30 Jahre Eigenständigkeit der Gemeinde Oberloisdorf
Die Gemeinde Oberloisdorf im Bezirk Oberpullendorf feiert in diesem Jahr 30 Jahre Eigenständigkeit. Das ist ein ganz besonderer Anlass für die rund 798 Einwohner (Stand 1. Jänner 2025), die seit der Trennung von Mannersdorf an der Rabnitz im Jahr 1996 nun stolz ihre eigene Identität leben. Eine Volksbefragung am 11. September 1994 brachte eine klare Mehrheit von 402 Stimmen für „Ja“ und nur 89 für „Nein“ – ein deutliches Zeichen, wie sehr die Menschen in der Region die Trennung wünschten.
Waldreiche Hügel und sanfte Felder prägen die Landschaft von Oberloisdorf, das im malerischen Rabnitztal liegt. Diese geografische Lage sorgt nicht nur für eine schöne Aussicht, sondern hat auch die lokale Identität der Gemeinde seit der Trennung weiter gestärkt. Und wenn man durch die Straßen schlendert, kann man die Historie förmlich spüren: Vor Christi Geburt gehörte das Gebiet zum keltischen Königreich Noricum und später zur römischen Provinz Pannonia. Die Ungarische Magyarisierungspolitik brachte den ungarischen Ortsnamen „Felsőlászló“, der seit 1898 verwendet wird. Nach dem Ersten Weltkrieg wurde die Region 1919 Österreich zugesprochen und ist seit 1921 Teil des Bundeslandes Burgenland.
Ein Blick in die Vergangenheit und Gegenwart
Die Einwohnerzahlen von Oberloisdorf haben im Laufe der Jahre einige Schwankungen durchlebt. Im Jahr 1869 lebten hier 785 Menschen, und auch in den folgenden Jahrzehnten war die Bevölkerung zeitweise höher. Doch in den letzten Jahrzehnten hat sich die Zahl stabilisiert, was sicherlich auch mit den landwirtschaftlichen Veränderungen zusammenhängt. Der Rückgang der landwirtschaftlichen Betriebe von 32 im Jahr 1999 auf nur noch 19 im Jahr 2010 spricht hier eine klare Sprache.
Die Gemeinde hat sich jedoch nicht nur in ihrer Einwohnerzahl verändert. Bei der Gemeinderatswahl 2022 zeigte die SPÖ mit 53,99% und 8 Sitzen eine klare Dominanz, während die ÖVP mit 46,01% und 7 Sitzen knapp dahinter lag. Bürgermeisterin Doris Birner (ÖVP) und ihr Vizebürgermeister Andreas Krutzler führen die Geschicke der Gemeinde und haben sicherlich einige Ideen, wie man die lokale Gemeinschaft weiter stärken kann.
Verkehrsanbindung und wirtschaftliche Entwicklung
Oberloisdorf ist gut erreichbar: Die Burgenland Schnellstraße verläuft durch den Südosten der Gemeinde und verbindet die Region mit Oberpullendorf, Mattersburg und sogar Wien.

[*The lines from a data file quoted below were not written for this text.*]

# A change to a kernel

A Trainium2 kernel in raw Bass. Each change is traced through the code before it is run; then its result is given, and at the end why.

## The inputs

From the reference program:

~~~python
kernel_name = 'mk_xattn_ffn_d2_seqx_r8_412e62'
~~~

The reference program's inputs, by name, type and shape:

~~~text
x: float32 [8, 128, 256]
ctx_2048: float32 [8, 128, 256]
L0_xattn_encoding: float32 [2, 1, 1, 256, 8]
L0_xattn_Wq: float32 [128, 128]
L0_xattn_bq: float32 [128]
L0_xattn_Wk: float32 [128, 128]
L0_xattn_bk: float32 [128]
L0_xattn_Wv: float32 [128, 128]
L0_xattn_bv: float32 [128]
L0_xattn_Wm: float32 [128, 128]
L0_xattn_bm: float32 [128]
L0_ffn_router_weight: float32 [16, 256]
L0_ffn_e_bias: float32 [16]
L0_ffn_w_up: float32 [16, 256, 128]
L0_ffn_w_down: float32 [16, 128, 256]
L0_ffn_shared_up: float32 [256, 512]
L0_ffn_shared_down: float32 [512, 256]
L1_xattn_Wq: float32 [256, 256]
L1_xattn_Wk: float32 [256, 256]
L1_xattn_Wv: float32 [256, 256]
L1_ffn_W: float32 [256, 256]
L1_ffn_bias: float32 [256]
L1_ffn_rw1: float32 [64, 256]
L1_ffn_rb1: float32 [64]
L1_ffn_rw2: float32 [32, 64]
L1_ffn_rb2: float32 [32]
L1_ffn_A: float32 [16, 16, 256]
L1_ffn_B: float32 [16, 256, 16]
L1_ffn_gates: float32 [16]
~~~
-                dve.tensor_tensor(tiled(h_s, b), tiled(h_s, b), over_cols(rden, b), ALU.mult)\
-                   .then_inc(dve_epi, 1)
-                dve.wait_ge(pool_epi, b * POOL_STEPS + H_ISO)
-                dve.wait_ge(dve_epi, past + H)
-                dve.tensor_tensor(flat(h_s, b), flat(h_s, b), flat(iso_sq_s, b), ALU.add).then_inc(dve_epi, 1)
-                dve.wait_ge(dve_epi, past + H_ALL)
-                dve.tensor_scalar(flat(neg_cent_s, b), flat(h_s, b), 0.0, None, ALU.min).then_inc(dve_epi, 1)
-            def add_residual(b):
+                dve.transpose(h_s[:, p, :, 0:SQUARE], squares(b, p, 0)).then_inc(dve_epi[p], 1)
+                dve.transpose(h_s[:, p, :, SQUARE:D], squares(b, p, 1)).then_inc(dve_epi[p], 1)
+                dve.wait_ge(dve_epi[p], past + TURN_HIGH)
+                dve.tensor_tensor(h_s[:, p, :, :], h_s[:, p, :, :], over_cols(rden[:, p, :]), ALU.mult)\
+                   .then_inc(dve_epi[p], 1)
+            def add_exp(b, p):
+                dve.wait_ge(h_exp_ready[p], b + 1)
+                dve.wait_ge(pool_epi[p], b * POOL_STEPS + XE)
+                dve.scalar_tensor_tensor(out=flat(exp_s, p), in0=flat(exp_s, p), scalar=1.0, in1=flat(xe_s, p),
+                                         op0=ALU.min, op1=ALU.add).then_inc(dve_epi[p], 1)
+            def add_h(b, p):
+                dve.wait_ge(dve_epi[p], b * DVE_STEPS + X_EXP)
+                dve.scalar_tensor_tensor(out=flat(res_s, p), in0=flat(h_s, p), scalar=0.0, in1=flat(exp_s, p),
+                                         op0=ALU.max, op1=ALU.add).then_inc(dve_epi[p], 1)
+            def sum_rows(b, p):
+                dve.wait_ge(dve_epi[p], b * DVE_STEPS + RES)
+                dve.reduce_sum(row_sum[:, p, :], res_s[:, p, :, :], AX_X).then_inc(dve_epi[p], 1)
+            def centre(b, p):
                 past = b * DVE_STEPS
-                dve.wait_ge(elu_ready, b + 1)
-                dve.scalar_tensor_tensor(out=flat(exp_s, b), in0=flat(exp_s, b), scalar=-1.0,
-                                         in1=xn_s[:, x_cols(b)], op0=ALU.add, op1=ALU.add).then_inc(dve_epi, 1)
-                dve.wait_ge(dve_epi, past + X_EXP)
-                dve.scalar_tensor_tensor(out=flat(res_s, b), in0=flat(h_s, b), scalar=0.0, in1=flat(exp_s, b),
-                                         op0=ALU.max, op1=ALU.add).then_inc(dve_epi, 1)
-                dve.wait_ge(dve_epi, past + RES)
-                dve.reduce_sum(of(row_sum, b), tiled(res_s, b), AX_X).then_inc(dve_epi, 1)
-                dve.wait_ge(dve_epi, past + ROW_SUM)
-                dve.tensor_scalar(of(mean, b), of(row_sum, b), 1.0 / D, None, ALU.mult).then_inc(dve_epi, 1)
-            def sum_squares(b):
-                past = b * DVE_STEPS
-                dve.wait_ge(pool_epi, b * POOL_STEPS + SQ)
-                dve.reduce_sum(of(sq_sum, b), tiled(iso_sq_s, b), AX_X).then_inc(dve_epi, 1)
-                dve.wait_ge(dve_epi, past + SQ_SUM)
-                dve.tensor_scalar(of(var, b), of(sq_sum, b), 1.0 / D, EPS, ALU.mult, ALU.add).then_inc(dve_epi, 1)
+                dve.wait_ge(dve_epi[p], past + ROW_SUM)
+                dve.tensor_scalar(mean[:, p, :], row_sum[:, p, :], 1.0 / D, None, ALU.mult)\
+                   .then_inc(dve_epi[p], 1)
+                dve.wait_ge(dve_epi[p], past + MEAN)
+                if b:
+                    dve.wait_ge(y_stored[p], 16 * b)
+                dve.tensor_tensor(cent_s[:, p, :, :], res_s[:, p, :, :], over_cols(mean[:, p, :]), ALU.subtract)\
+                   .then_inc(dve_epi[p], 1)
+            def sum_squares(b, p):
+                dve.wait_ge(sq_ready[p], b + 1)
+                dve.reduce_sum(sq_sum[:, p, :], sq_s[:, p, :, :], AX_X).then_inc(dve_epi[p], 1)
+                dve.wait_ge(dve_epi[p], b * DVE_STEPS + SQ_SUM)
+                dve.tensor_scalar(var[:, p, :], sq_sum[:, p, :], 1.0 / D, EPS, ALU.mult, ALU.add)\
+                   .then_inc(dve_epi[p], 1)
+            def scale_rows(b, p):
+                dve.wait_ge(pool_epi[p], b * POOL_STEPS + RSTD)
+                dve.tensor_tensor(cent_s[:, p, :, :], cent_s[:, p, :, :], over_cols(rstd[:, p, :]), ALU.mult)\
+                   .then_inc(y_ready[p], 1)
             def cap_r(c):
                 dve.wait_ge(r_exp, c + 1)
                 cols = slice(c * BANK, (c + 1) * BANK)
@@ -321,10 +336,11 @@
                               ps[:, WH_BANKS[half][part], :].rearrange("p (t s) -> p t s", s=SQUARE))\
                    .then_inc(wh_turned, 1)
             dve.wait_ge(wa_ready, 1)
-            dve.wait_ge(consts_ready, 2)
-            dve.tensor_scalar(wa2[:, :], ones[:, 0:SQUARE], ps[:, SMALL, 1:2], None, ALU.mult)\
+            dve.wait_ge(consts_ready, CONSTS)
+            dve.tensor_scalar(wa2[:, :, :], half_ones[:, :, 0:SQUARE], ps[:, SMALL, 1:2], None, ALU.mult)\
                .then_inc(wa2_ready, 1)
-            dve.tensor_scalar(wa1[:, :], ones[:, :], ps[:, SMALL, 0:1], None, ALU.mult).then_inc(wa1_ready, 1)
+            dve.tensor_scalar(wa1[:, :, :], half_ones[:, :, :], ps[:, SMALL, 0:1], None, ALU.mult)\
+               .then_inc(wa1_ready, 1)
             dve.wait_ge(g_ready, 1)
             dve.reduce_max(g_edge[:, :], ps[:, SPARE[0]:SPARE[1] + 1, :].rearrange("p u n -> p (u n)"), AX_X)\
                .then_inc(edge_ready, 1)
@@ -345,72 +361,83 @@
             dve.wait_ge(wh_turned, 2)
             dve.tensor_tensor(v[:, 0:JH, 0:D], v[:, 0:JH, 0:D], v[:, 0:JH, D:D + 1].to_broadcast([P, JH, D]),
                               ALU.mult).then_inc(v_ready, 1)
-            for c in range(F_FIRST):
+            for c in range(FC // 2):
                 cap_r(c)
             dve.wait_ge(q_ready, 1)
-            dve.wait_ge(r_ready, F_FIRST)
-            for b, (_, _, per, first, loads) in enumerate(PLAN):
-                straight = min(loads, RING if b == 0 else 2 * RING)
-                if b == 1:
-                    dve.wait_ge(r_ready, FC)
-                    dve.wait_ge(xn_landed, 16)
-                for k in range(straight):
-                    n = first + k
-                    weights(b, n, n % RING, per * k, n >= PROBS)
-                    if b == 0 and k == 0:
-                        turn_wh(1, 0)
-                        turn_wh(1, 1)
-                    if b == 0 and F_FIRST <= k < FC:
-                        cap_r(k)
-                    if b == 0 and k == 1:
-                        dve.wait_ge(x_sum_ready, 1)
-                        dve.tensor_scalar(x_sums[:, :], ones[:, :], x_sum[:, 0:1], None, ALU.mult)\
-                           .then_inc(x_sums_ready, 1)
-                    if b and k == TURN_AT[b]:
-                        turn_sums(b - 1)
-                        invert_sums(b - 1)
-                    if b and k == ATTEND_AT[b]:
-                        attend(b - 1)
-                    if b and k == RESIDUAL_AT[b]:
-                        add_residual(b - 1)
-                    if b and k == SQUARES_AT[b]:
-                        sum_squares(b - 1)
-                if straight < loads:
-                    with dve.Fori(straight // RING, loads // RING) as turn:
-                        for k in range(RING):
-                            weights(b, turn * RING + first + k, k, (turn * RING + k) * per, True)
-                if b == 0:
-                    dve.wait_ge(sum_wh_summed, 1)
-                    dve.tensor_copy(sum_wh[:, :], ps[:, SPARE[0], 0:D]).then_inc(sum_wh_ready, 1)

Früher endete die Burgenlandbahn hier, aber seit Dezember 2013 ist der Betrieb eingestellt und nur noch der Güterverkehr bleibt. Das ist ein bisschen schade, denn die Bahn hätte sicherlich ein charmantes Verkehrsmittel für die Bevölkerung sein können.

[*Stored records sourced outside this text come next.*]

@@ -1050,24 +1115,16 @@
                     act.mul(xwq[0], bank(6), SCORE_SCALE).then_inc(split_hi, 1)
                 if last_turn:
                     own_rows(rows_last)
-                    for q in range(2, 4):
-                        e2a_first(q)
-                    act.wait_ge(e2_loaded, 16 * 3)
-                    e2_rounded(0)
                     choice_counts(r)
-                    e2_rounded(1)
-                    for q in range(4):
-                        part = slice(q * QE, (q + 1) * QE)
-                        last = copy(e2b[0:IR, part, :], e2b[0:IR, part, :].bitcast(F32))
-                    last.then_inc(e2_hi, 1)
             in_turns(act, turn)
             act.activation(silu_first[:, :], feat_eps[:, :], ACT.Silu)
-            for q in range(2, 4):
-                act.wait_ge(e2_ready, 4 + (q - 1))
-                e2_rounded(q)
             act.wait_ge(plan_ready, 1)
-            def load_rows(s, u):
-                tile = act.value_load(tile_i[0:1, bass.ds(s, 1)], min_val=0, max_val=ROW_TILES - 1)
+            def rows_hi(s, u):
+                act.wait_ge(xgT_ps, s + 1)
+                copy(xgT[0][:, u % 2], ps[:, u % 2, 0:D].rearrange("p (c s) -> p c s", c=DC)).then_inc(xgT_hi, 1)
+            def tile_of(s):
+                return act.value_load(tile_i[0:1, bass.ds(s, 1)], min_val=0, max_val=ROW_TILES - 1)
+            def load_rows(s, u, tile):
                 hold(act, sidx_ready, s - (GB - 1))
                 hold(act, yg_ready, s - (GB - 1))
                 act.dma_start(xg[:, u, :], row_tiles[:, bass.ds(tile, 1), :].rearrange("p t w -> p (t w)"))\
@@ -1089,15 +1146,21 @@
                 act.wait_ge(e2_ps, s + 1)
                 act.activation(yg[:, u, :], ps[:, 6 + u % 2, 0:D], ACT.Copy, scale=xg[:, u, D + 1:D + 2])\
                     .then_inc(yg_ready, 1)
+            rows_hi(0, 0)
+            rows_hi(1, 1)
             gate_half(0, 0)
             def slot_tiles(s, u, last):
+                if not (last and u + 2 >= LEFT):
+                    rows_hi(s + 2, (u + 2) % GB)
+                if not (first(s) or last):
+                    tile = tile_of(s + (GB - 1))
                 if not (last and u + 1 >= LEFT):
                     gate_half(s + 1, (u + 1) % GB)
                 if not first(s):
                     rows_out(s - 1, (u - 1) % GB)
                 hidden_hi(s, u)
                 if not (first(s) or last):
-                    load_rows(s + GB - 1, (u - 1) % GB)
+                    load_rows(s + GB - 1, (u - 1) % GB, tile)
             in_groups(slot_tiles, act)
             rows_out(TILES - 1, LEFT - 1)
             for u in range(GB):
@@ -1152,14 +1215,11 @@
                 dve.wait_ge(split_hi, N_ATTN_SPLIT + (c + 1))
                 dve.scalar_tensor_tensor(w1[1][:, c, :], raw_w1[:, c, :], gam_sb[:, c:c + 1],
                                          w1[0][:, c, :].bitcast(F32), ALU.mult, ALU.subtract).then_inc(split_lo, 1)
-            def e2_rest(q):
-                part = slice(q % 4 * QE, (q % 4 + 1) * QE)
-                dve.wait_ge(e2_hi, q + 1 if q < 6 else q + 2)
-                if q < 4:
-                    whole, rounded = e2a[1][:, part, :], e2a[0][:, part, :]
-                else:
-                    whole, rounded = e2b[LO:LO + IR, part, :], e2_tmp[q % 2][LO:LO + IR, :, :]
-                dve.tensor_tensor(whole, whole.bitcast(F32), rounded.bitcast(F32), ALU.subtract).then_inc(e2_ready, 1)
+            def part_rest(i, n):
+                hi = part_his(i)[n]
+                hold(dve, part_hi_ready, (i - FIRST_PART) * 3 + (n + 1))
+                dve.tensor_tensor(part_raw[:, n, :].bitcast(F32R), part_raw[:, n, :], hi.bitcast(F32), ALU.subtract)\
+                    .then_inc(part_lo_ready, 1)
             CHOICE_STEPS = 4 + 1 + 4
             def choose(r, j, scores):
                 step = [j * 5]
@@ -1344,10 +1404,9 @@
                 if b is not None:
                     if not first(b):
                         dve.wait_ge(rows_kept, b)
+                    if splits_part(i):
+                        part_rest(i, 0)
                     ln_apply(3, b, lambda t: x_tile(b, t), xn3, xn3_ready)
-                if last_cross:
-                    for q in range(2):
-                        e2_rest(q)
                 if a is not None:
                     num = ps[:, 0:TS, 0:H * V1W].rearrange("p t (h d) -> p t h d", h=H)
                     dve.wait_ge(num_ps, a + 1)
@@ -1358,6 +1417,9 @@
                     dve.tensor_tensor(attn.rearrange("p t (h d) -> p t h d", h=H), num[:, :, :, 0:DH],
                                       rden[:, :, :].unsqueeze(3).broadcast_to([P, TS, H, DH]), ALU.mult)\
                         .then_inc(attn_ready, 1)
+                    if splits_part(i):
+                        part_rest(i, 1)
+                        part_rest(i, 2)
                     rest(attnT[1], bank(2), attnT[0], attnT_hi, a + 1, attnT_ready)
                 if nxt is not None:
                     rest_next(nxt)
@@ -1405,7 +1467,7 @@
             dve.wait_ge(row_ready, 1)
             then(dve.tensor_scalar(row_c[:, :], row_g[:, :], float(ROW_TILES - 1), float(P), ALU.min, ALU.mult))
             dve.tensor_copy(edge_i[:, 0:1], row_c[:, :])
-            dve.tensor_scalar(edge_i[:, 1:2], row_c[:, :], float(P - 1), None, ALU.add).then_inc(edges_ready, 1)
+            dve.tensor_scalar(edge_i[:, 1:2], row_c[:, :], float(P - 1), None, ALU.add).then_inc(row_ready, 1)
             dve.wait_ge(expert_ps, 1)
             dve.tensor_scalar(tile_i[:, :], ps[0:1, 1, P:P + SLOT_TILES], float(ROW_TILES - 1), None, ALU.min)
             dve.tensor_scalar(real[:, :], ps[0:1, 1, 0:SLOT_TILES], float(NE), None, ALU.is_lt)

Das Wappen von Oberloisdorf ist ein schönes Symbol der Gemeinde. Es zeigt einen roten Schild mit goldener Spitze und einem roten Mühlrad, umgeben von Laubbäumen – ein Bild, das die lokale Natur und Geschichte widerspiegelt. Die gemeindlichen Farben Rot und Gold sind zudem nicht nur im Wappen, sondern auch im Alltag präsent.
Die Geschichte von Oberloisdorf ist also nicht nur eine Chronik von Zahlen und Daten, sondern auch eine Erzählung von Menschen, die stolz auf ihre Herkunft sind und gemeinsam an einer Zukunft arbeiten. Die lokale Identität ist stark und die Feierlichkeiten zum 30-jährigen Bestehen der Eigenständigkeit werden sicherlich ein großes Fest der Gemeinschaft. Wenn man durch die Straßen läuft, sieht man die Traditionen und den Stolz der Menschen, die hier leben. Sie haben eine Geschichte, die von Zusammenhalt und Veränderung geprägt ist.